╔══
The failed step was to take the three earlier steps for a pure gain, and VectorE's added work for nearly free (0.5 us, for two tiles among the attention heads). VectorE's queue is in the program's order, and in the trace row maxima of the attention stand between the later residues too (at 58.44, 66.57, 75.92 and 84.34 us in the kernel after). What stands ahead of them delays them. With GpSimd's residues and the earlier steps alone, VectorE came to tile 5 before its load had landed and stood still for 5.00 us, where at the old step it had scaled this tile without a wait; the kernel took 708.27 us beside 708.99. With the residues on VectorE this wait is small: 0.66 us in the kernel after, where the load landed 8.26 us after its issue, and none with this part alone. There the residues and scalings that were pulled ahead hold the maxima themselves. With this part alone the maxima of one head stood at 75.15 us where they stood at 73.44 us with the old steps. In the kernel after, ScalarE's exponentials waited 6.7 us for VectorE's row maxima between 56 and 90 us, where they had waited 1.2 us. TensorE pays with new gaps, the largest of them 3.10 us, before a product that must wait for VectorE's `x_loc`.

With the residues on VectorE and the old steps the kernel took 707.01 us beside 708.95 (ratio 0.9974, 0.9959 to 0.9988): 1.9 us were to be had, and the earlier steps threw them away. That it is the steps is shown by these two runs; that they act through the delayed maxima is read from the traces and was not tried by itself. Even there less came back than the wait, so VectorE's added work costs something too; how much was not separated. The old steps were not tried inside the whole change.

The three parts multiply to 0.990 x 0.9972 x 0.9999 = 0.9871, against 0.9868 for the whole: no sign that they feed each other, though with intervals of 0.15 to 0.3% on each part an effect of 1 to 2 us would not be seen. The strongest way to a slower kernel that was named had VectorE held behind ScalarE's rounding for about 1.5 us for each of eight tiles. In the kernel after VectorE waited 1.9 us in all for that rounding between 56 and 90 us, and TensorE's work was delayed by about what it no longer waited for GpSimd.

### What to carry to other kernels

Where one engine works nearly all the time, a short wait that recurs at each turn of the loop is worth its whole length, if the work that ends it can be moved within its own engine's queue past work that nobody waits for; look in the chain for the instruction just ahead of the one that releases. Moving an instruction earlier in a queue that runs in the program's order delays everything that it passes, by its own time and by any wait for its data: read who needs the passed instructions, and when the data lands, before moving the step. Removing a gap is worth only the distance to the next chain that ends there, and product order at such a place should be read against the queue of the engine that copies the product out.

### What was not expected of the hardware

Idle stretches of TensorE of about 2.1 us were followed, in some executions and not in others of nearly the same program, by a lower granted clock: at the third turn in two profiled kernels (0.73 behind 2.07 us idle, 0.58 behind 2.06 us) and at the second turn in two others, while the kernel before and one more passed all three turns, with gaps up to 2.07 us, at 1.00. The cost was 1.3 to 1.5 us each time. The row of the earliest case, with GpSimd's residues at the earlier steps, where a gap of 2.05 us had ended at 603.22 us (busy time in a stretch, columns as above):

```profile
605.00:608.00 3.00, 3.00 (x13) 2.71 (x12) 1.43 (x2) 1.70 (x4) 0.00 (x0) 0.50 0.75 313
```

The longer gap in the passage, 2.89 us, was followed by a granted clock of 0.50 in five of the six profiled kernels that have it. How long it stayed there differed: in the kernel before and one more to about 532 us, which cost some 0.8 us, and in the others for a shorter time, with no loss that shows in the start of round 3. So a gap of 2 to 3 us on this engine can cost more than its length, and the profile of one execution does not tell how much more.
╚══
**What the exercise asks:** The lines that contain the word "delays" are wanted; copy each of them from the records.

**Problem solution:**
The failed step was to take the three earlier steps for a pure gain, and VectorE's added work for nearly free (0.5 us, for two tiles among the attention heads). VectorE's queue is in the program's order, and in the trace row maxima of the attention stand between the later residues too (at 58.44, 66.57, 75.92 and 84.34 us in the kernel after). What stands ahead of them delays them. With GpSimd's residues and the earlier steps alone, VectorE came to tile 5 before its load had landed and stood still for 5.00 us, where at the old step it had scaled this tile without a wait; the kernel took 708.27 us beside 708.99. With the residues on VectorE this wait is small: 0.66 us in the kernel after, where the load landed 8.26 us after its issue, and none with this part alone. There the residues and scalings that were pulled ahead hold the maxima themselves. With this part alone the maxima of one head stood at 75.15 us where they stood at 73.44 us with the old steps. In the kernel after, ScalarE's exponentials waited 6.7 us for VectorE's row maxima between 56 and 90 us, where they had waited 1.2 us. TensorE pays with new gaps, the largest of them 3.10 us, before a product that must wait for VectorE's `x_loc`.
Where one engine works nearly all the time, a short wait that recurs at each turn of the loop is worth its whole length, if the work that ends it can be moved within its own engine's queue past work that nobody waits for; look in the chain for the instruction just ahead of the one that releases. Moving an instruction earlier in a queue that runs in the program's order delays everything that it passes, by its own time and by any wait for its data: read who needs the passed instructions, and when the data lands, before moving the step. Removing a gap is worth only the distance to the next chain that ends there, and product order at such a place should be read against the queue of the engine that copies the product out.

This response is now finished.